----- Information supplied -----
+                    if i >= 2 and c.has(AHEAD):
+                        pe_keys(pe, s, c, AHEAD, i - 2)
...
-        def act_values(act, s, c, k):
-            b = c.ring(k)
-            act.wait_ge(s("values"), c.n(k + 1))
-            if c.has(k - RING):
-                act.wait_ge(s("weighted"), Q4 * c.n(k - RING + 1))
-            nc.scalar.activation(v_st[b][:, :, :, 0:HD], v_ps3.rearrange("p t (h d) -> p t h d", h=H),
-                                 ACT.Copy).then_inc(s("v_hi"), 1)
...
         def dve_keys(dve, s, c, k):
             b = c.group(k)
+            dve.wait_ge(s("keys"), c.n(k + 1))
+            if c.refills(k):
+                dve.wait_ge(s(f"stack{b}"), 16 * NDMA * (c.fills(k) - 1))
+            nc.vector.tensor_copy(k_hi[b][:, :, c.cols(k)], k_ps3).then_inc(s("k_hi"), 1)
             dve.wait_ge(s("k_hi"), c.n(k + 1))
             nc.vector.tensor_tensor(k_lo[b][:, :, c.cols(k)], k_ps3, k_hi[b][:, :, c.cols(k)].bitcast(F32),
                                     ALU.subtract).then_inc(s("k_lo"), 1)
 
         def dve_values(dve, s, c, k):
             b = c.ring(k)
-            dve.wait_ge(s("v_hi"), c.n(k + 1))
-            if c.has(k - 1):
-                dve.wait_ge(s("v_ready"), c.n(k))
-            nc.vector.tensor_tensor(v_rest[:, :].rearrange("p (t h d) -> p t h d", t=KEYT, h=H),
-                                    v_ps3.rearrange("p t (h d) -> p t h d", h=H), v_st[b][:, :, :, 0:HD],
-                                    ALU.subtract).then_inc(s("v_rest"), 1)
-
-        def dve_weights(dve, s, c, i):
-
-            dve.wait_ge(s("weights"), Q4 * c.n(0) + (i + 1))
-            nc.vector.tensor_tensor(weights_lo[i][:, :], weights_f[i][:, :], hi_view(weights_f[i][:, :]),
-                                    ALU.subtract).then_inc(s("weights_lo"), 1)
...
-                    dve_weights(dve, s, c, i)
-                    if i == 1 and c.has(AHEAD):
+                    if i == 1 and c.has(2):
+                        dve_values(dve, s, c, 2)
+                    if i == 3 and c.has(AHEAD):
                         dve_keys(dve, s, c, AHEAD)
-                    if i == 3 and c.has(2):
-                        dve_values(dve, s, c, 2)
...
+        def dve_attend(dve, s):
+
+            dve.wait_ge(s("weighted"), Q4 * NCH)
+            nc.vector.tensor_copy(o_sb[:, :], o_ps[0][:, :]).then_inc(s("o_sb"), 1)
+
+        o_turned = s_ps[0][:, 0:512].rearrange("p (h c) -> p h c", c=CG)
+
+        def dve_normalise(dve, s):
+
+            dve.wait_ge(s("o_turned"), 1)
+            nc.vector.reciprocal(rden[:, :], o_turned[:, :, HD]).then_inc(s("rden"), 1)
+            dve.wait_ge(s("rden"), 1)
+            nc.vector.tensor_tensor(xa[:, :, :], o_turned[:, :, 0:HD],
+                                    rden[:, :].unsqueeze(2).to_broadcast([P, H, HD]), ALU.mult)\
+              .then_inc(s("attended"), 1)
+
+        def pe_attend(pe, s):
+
-----
Required work
Where a line above contains the string "vector", copy that line.

Response to the task
+            nc.vector.tensor_copy(k_hi[b][:, :, c.cols(k)], k_ps3).then_inc(s("k_hi"), 1)
             nc.vector.tensor_tensor(k_lo[b][:, :, c.cols(k)], k_ps3, k_hi[b][:, :, c.cols(k)].bitcast(F32),
-            nc.vector.tensor_tensor(v_rest[:, :].rearrange("p (t h d) -> p t h d", t=KEYT, h=H),
-            nc.vector.tensor_tensor(weights_lo[i][:, :], weights_f[i][:, :], hi_view(weights_f[i][:, :]),
+            nc.vector.tensor_copy(o_sb[:, :], o_ps[0][:, :]).then_inc(s("o_sb"), 1)
+            nc.vector.reciprocal(rden[:, :], o_turned[:, :, HD]).then_inc(s("rden"), 1)
+            nc.vector.tensor_tensor(xa[:, :, :], o_turned[:, :, 0:HD],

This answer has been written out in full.